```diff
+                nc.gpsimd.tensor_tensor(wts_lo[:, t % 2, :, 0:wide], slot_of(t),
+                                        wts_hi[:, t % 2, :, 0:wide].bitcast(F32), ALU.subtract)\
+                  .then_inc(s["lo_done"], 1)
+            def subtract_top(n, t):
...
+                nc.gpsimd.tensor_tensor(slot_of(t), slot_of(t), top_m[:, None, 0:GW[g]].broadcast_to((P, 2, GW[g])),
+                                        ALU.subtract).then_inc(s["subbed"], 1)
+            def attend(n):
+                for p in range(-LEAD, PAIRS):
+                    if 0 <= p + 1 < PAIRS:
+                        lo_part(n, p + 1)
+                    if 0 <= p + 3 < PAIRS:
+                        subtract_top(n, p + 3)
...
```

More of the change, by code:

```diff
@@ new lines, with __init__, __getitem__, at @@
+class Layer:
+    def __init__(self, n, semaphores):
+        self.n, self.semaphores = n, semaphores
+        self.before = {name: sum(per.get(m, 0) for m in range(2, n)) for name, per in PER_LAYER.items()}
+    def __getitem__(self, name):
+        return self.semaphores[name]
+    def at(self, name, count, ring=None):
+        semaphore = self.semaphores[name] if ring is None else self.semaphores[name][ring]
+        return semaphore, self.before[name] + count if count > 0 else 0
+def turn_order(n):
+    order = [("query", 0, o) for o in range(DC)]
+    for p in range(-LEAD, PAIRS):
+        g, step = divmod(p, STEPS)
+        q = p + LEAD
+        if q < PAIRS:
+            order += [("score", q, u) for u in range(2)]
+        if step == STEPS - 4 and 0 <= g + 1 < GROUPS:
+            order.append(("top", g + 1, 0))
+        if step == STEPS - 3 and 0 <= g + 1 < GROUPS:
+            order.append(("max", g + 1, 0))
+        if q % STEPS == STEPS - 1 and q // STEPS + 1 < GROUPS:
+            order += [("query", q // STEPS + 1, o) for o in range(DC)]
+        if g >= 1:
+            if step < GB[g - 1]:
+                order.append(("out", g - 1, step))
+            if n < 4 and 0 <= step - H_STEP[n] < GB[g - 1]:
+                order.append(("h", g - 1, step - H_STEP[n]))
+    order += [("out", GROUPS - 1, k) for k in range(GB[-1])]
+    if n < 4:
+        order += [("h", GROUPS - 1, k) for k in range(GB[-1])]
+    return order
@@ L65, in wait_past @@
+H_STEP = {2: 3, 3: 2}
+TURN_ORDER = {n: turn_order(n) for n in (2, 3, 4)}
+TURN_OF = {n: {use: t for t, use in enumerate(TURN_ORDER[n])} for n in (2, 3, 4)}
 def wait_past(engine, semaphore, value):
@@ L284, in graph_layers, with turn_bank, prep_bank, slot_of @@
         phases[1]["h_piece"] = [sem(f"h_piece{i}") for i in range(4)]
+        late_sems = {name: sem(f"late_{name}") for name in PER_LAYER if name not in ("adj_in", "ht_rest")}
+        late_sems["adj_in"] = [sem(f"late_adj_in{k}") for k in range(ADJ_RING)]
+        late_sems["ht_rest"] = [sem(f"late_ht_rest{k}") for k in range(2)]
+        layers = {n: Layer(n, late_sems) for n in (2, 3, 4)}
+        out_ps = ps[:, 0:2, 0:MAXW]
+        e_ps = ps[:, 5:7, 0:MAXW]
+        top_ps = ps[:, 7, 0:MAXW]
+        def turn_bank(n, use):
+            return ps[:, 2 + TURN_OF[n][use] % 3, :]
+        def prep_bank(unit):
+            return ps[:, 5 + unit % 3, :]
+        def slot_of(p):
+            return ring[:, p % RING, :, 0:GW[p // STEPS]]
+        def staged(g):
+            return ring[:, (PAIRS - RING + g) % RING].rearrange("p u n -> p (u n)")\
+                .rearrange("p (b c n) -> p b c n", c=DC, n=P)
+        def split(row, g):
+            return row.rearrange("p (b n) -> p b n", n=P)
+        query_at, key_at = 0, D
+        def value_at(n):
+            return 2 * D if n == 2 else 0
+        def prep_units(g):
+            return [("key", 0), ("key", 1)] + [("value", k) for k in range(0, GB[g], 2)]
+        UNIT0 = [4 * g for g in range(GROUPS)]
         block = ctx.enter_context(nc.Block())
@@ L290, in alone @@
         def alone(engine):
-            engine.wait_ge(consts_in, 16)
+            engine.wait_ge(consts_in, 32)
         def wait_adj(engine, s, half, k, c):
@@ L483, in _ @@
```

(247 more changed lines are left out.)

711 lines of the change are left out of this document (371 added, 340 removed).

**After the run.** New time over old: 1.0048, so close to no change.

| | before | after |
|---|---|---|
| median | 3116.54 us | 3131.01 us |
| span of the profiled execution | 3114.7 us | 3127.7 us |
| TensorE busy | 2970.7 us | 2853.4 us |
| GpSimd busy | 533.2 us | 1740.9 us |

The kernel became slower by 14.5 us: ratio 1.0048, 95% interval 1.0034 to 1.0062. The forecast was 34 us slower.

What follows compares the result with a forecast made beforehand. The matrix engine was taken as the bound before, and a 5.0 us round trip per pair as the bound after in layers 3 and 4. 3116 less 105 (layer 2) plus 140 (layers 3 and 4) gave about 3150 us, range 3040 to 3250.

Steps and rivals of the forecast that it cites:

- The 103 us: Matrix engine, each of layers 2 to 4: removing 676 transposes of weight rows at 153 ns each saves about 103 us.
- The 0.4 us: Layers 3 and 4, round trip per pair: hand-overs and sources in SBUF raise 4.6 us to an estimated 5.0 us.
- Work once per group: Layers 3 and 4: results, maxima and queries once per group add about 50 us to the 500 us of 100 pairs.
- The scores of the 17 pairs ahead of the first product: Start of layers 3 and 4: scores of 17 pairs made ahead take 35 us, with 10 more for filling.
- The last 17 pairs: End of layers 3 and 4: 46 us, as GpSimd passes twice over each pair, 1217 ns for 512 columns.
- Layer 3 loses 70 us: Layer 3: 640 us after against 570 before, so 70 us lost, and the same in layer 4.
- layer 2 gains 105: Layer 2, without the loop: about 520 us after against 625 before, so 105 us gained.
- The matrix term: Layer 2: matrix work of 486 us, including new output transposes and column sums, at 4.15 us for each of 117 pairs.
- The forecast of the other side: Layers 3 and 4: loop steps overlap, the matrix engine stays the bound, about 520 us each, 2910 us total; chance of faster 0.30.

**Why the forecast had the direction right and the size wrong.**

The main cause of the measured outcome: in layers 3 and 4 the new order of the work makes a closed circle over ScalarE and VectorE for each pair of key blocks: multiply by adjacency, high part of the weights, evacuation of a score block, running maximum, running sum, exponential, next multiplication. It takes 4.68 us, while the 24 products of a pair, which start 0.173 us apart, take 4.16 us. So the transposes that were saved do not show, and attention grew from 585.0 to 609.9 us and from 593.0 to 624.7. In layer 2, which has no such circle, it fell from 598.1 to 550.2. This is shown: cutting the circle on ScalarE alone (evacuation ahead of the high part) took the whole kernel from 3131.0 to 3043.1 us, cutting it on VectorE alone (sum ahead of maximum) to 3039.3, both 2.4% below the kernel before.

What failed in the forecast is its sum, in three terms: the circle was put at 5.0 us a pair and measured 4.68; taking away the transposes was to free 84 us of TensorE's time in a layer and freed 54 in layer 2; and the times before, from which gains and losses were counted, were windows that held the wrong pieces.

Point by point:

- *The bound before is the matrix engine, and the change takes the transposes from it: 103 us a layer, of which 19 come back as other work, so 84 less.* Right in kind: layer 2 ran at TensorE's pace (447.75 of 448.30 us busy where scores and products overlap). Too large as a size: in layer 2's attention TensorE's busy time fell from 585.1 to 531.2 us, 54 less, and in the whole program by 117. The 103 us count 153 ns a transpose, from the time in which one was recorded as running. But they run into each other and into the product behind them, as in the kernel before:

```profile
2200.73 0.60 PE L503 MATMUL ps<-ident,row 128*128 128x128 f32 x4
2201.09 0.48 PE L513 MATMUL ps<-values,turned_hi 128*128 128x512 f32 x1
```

- **What you have to do**:
Copy out precisely the lines from the line with "1740.9 us |" to the line with "The kernel became" in the material above, including those two lines and omitting all the rest.

- **Task solution**:
| GpSimd busy | 533.2 us | 1740.9 us |

The kernel became slower by 14.5 us: ratio 1.0048, 95% interval 1.0034 to 1.0062. The forecast was 34 us slower.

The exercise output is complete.